RSS chief Mohan Bhagwat opened another front on Friday when he said that “partition of the country was not a settled fact” and that the “division of the sub-continent would have to be undone for everyone's good”.
“We are often told to forget about this (Partition), but those who forget are condemned to repeat it. Partition is not a settled fact, and it shall have to be undone. When we refer to Bharat, it's always Akhand Bharat. Those who think otherwise have been brought up on a western value system in the name of progress,” he said at the release of a booklet called Bharat Vibhajan — Ek Trasadi, Ek Kalank (India's Partition — A Tragedy, A Blot).
Bhagwat's speech runs contrary to BJP's view on Partition.
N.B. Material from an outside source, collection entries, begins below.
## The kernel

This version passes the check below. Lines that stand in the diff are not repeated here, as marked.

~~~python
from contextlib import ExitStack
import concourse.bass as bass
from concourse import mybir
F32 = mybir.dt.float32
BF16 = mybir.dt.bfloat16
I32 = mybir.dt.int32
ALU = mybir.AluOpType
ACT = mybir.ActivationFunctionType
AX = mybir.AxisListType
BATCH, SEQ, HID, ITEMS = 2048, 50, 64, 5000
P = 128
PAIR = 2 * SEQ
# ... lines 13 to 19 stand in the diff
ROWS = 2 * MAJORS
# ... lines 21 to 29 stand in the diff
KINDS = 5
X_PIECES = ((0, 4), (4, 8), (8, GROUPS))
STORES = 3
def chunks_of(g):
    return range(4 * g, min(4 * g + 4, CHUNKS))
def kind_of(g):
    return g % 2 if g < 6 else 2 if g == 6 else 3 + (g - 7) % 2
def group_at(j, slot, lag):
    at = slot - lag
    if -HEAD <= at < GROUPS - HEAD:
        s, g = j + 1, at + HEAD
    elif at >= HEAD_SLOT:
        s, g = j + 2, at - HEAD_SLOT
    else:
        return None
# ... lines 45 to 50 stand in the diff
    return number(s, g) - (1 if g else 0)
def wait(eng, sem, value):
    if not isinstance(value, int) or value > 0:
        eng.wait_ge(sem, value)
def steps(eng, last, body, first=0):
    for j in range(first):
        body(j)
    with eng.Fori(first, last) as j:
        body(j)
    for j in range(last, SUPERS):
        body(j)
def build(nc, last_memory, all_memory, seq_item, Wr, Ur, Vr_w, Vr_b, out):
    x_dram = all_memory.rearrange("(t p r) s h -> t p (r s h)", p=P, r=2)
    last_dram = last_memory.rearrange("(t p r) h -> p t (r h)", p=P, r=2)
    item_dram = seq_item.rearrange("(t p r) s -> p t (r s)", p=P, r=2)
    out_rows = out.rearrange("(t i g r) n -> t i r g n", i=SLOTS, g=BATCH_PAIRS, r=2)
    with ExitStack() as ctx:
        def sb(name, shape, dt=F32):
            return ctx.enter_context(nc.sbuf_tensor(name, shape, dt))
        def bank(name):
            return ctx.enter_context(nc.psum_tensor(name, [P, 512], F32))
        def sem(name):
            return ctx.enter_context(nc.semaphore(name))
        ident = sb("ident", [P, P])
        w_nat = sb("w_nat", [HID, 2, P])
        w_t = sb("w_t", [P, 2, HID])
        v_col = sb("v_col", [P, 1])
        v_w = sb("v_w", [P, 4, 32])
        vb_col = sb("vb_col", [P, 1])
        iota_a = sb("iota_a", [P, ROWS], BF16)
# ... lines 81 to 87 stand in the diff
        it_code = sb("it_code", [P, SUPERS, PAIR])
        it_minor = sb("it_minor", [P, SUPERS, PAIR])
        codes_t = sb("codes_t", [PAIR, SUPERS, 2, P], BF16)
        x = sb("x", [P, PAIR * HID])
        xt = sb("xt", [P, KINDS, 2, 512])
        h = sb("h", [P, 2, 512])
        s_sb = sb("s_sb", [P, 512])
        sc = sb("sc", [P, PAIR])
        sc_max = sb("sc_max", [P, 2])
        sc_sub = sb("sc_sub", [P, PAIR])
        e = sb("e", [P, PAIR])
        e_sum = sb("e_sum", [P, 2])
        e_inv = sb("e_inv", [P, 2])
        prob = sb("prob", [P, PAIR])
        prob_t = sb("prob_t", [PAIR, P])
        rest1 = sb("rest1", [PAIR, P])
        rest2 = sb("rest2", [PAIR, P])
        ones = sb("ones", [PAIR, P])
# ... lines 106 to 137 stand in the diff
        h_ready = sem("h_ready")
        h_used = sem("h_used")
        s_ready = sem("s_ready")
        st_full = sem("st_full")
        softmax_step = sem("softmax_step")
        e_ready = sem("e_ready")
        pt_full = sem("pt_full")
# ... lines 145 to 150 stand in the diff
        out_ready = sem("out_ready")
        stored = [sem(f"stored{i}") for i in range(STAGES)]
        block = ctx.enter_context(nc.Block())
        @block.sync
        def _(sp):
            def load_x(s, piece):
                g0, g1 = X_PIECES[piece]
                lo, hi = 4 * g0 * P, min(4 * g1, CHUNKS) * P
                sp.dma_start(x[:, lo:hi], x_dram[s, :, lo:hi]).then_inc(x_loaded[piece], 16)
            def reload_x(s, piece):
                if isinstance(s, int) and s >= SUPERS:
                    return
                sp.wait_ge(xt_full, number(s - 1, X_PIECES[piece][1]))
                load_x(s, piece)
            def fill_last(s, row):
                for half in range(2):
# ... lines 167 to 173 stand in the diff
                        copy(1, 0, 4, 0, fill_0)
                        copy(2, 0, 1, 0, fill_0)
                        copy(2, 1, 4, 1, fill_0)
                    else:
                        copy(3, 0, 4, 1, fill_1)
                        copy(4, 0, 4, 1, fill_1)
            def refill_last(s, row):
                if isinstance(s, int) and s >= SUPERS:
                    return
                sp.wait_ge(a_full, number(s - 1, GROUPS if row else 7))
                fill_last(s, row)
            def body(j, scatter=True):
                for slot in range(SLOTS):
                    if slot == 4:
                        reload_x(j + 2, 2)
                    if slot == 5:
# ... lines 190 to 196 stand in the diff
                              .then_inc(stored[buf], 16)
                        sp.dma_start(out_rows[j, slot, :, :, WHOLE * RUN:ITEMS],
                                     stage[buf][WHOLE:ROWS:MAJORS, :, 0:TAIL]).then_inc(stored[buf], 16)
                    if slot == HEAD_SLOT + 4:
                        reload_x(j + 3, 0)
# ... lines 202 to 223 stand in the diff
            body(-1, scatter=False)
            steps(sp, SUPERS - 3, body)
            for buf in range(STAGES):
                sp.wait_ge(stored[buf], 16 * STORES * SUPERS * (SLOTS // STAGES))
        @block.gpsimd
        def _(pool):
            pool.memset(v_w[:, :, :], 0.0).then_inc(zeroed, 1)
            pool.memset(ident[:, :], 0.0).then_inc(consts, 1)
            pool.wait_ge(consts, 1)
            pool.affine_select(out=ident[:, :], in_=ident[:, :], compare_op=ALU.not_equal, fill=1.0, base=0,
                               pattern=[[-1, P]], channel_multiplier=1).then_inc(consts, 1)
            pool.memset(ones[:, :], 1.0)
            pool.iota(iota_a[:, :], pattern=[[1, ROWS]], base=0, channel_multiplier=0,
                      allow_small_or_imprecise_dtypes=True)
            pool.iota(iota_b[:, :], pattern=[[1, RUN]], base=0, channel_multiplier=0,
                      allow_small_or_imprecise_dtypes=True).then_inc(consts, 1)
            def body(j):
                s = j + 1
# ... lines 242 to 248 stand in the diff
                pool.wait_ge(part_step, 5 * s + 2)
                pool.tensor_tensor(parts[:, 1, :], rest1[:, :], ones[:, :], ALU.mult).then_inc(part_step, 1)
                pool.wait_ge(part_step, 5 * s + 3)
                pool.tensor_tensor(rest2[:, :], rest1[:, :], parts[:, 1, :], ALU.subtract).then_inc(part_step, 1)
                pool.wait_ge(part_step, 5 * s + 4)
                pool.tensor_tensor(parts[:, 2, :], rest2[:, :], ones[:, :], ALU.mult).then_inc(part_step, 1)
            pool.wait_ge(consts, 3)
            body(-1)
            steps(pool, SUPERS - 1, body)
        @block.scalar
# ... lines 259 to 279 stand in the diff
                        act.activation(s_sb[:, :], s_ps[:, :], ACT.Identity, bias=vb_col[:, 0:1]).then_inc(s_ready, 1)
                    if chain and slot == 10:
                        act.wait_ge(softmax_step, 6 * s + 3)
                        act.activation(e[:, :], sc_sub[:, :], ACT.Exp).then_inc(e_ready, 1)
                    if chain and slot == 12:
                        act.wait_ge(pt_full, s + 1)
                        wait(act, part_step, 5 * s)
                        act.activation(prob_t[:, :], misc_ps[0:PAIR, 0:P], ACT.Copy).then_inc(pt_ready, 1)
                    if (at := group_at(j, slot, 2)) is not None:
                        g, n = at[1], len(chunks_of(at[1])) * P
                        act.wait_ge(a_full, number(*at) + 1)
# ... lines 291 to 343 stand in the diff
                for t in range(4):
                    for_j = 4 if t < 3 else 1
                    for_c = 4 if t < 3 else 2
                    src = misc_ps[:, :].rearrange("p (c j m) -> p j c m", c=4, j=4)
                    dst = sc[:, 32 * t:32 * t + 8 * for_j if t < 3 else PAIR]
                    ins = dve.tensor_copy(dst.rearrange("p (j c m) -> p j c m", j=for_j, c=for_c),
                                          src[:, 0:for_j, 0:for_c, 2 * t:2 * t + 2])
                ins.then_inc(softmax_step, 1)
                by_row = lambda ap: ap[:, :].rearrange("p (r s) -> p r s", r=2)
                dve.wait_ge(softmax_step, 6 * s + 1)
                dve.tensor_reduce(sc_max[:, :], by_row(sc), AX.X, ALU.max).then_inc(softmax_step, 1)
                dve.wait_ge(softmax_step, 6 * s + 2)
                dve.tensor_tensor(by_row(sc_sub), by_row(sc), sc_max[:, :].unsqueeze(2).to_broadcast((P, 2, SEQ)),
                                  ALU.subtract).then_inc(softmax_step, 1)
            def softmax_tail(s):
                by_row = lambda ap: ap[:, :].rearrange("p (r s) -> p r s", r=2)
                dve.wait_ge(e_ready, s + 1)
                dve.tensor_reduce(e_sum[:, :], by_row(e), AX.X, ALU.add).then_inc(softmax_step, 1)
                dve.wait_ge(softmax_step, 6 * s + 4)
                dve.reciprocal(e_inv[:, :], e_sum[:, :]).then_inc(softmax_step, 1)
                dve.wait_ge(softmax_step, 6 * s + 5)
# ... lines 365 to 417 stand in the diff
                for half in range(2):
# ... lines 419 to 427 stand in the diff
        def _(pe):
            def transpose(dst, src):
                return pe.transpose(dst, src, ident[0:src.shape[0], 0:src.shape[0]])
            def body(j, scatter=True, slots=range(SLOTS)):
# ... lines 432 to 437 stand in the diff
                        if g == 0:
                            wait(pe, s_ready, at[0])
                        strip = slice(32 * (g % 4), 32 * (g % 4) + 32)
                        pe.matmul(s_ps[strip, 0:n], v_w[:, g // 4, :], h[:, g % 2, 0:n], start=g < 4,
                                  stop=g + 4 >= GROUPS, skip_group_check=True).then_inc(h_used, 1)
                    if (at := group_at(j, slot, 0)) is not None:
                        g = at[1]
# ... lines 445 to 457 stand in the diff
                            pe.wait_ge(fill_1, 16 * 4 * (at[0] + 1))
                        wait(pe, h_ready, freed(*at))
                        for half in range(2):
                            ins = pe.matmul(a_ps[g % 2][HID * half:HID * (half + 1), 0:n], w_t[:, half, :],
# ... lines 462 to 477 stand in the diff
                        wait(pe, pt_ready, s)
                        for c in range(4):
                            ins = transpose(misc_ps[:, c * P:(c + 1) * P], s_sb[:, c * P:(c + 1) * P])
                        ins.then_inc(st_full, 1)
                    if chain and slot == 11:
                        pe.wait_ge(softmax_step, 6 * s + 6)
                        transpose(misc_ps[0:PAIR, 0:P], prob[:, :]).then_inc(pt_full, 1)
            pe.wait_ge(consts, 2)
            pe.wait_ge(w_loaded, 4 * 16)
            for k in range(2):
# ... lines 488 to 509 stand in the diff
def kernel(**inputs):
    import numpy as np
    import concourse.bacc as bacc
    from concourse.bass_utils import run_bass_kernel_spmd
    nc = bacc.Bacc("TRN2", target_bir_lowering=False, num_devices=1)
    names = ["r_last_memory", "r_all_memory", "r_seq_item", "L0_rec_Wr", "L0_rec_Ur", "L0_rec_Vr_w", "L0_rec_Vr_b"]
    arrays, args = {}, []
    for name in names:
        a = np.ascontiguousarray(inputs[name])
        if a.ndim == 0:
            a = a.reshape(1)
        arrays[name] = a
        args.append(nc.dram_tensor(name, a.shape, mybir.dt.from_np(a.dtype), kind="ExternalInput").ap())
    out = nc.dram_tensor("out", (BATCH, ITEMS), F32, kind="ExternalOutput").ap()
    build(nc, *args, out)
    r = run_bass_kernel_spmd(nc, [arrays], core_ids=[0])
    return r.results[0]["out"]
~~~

In 1999, the then prime minister Atal Bihari Vajpayee had visited Minar-e-Pakistan while in 2005, BJP leader L K Advani visited Mohammed Ali Jinnah's mausoleum in Karachi — two steps that the BJP regards important in according Pakistan legitimacy as an independent country.
While Bharatiya Jana Sangh ideologue late Deen Dayal Upadhyay had mooted “a confederation of South Asian states”, Bhagwat didn't specify his own blueprint for “Akhand Bharat”, but added that “no truth could be established without adequate force” and that a “common Hindu past alone could be the basis of emotional integration for the subcontinent” and that it would be the basis for everyone's happiness.
Bhagwat also claimed that “recent research findings on DNA mapping have established that the inhabitants of this sub-continent in the last 40,000 years have had similar DNA”, and “thus no one could be called minorities in the country”.
Bhagwat indicated that Afghanistan, Pakistan, Tibet, Nepal, Myanmar and Sri Lanka once formed “Akhand Bharat”.